As many millennials know, saving money is often a lot easier said than done, especially when earning a starting salary. After rent, utilities, Internet, cable, groceries, and all of your other expenses have been paid, what was once a grand and exciting paycheck turns into a sad and pathetic fraction of its former self. Everyone's been there, and it's definitely not the greatest feeling in the world.
The thing is, though, no matter how much you earn or how many bills you have to pay, there are ways for you to start saving money. And saving is vital—you're never too young to need a cushion of money in case of an emergency.
With all that being said, here are seven tips every millennial should use to start getting into the habit of saving money:
1. Know What You're Working With
Think of this less as a tip and more as a habit you should get into right away: Keep track of your finances—create a budget. Whether you use an app, a spreadsheet, or a piece of paper crumpled up in your pocket, figure out a way to know exactly how much you're making, how much you're spending, and where your money is going. How much is going to set expenses? How much to food, clothes, or drinking with friends?
They say ignorance is bliss, but when it comes to your finances, it can be very dangerous. The more aware you are of your financial situation, the less likely you are to overspend.
2. Don't Feel Like You Have to Say 'Yes'
FOMO is a very real thing. (For all you older folks, FOMO stands for "Fear of Missing Out.") However, it is sometimes an inevitable part of learning to be more financially responsible. If you go out often, food and drinks are likely a huge money suck for you. Being able to decline an invitation or hang at home instead of hitting the town, then, is an amazing way to save money.

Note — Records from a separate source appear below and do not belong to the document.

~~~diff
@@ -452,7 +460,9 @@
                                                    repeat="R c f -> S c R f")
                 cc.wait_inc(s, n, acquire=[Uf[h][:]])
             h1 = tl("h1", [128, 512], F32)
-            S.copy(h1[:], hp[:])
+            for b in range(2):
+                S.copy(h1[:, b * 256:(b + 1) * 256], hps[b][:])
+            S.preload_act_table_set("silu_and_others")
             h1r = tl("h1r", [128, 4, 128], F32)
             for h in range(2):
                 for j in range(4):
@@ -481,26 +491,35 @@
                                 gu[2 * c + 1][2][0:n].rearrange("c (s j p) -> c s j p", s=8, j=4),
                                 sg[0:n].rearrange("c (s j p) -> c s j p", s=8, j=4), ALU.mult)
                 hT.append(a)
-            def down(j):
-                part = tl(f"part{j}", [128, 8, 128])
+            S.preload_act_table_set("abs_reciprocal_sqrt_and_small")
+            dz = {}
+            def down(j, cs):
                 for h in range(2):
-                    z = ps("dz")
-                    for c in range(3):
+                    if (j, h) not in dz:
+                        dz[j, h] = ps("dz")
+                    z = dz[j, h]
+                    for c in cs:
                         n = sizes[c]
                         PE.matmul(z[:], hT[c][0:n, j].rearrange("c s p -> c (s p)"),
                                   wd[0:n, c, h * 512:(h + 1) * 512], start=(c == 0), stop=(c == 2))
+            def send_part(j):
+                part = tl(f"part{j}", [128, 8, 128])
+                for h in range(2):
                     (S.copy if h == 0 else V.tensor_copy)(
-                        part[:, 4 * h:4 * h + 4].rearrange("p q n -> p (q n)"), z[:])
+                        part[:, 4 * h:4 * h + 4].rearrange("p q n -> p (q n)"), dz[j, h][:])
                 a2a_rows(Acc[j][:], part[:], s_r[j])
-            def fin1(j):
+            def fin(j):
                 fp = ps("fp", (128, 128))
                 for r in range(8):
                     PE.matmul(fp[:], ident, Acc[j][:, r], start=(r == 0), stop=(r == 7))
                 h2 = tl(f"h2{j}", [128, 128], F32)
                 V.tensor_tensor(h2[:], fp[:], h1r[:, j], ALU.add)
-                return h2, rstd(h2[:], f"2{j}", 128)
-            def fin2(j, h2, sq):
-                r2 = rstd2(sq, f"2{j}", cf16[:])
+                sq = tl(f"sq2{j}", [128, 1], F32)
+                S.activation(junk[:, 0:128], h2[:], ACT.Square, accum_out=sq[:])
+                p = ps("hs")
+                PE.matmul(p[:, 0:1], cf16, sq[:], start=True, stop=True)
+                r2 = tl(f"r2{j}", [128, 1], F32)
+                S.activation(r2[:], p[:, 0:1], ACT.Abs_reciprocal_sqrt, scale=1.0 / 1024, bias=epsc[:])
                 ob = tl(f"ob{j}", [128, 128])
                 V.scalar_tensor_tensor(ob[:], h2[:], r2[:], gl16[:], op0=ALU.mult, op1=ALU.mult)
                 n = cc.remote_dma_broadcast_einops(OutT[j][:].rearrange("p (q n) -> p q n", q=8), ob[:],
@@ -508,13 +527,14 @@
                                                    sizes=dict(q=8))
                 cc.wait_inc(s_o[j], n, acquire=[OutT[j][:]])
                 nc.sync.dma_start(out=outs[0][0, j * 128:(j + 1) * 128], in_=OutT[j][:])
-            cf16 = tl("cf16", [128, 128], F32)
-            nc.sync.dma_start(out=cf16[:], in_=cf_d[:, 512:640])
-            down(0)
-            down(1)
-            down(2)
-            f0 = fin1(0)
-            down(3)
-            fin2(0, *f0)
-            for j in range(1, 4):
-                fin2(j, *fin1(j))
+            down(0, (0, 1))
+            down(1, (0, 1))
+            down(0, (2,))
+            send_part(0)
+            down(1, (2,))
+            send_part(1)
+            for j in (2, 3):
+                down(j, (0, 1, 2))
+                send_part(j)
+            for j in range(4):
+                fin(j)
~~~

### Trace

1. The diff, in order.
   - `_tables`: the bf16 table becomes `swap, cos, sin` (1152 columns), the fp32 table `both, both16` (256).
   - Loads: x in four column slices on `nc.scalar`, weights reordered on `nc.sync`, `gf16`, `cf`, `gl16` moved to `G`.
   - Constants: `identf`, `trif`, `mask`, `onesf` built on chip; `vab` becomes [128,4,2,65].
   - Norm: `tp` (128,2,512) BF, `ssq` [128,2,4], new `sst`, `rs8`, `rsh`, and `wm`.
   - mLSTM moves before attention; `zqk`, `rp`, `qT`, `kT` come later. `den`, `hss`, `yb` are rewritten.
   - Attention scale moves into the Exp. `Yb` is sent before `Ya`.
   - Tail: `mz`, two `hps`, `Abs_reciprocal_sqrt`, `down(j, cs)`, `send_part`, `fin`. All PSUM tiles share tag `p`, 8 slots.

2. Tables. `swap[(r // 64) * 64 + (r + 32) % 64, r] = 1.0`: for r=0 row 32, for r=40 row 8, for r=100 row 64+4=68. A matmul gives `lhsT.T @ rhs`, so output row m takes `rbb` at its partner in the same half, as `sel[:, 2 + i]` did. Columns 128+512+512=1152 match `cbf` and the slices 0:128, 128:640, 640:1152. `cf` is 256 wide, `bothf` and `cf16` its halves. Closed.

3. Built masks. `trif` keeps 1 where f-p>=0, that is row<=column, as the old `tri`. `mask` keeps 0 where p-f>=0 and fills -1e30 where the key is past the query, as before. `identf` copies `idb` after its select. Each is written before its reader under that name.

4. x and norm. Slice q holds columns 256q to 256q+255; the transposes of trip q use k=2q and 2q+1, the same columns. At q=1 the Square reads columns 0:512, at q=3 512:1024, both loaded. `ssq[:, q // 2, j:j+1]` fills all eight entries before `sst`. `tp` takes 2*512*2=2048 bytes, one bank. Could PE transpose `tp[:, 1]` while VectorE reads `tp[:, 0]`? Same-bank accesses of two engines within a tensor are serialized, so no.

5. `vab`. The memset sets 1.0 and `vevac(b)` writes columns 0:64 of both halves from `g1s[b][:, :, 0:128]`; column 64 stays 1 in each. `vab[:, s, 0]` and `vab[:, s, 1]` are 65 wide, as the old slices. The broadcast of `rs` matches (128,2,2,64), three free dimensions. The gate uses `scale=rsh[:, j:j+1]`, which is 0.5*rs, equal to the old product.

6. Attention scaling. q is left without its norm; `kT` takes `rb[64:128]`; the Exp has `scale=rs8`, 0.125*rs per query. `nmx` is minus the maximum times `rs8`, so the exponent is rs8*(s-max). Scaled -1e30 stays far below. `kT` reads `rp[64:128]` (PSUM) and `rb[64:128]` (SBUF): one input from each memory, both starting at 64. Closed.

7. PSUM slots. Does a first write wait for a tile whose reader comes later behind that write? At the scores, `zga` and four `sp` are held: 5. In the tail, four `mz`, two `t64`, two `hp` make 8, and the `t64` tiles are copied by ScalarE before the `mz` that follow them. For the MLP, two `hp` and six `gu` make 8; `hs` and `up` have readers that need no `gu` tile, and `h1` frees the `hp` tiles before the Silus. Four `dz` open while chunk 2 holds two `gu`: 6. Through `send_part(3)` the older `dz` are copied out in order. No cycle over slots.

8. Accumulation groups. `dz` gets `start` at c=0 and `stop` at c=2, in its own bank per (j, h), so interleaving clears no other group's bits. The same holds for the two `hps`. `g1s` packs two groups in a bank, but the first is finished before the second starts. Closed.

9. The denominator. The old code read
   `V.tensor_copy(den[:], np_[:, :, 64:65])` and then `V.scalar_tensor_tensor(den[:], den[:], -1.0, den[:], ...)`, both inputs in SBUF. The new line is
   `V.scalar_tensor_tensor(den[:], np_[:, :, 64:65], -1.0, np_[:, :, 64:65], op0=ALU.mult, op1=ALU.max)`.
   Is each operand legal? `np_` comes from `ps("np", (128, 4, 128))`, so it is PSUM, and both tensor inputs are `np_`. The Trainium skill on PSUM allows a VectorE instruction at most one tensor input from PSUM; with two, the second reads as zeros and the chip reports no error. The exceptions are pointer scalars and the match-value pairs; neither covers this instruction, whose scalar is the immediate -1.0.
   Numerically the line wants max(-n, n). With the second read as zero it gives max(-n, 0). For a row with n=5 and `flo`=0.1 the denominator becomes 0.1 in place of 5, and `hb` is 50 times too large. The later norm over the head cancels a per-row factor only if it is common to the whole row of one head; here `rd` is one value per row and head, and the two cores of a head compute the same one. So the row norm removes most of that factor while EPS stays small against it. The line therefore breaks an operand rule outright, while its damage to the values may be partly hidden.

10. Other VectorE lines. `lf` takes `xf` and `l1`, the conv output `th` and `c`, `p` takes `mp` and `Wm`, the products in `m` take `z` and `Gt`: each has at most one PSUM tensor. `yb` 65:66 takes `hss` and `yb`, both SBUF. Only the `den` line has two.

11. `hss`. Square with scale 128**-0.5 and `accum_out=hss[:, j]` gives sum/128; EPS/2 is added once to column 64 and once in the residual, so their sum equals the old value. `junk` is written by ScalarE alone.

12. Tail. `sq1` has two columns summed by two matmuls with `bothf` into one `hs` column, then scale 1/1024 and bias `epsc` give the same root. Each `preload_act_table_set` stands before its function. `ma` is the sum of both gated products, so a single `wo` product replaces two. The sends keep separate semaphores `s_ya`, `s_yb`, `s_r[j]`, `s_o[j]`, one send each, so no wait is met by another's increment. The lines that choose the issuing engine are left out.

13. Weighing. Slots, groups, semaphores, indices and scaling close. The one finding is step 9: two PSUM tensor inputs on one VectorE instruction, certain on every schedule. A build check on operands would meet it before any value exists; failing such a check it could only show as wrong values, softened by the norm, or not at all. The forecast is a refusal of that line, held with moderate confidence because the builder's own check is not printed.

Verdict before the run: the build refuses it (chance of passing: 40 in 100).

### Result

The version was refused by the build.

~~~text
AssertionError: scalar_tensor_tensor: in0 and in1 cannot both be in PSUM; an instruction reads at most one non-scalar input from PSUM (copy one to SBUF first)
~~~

3. Understand Your Money Pitfalls
And it's not just FOMO you should be aware of, either—it's important to understand all of your money pitfalls. Are you an emotional shopper? Do you like to stay on top of all the most current tech gadgets? Whatever your Achilles' heels are, develop strategies you can use to manage them.
If a new handbag is what it takes to make you happier after a rough day at work, for instance, figure out a more frugal way to vent that frustration. If you can't function without a morning latte, consider finding a way to make one at home instead of buying one every morning.
4. Save Money Where You Can't See It
Many millennials start saving money then get hit with a large expense or blow a little too much money on food, which makes them dip into their savings. This habit is a slippery slope and can be very hard to break. So, instead of saving your money in your checking account (or a savings account linked to your checking), transfer it into an account you don't have easy access to (some bank accounts can only be withdrawn from in person, for instance).
In fact, one of the best ways to put money where you can't access it is by investing. Not only will you save money by investing in, say, a mutual fund, but you'll also grow your money at the same time. That's a serious win-win.
5. Get Organized
Between rent, cable and Internet, electricity, phone, car, and every other bill you're responsible for, keeping track of payments and due dates can become really difficult. But when you forget to pay one, the late fees are more than a little outrageous. If you find yourself struggling to keep track, set up automatic payments with your bank account or the providers.
That way, you'll avoid late fees and save money, but you also just won't have to stress about whether you paid that phone bill from last month.
6. Set Financial Goals
Setting goals can be a really effective way of saving money because they give you a clear reason not to buy the jeans you're eyeing or go bar-hopping three days per week. Make small, short-term achievable goals for yourself (like saving $75 from the next two paychecks).
7. You Aren't Too Young to Think About Retirement
Retirement may seem far off now, but it's never too early to start investing in a retirement fund. Think about it this way: If you start investing money when you're 35, rather than 25, you'll have lost out on 10 years of time for your account to gather interest. That's worth thousands (and thousands) of dollars. Ask about your company's 401K plan, and start dedicating a few bucks from each paycheck to it.
Saving money doesn't have to mean becoming an extreme couponer or living without the creature comforts you love—just be smart about your spending and keep up with your finances. You'll be surprised how much of a difference it makes.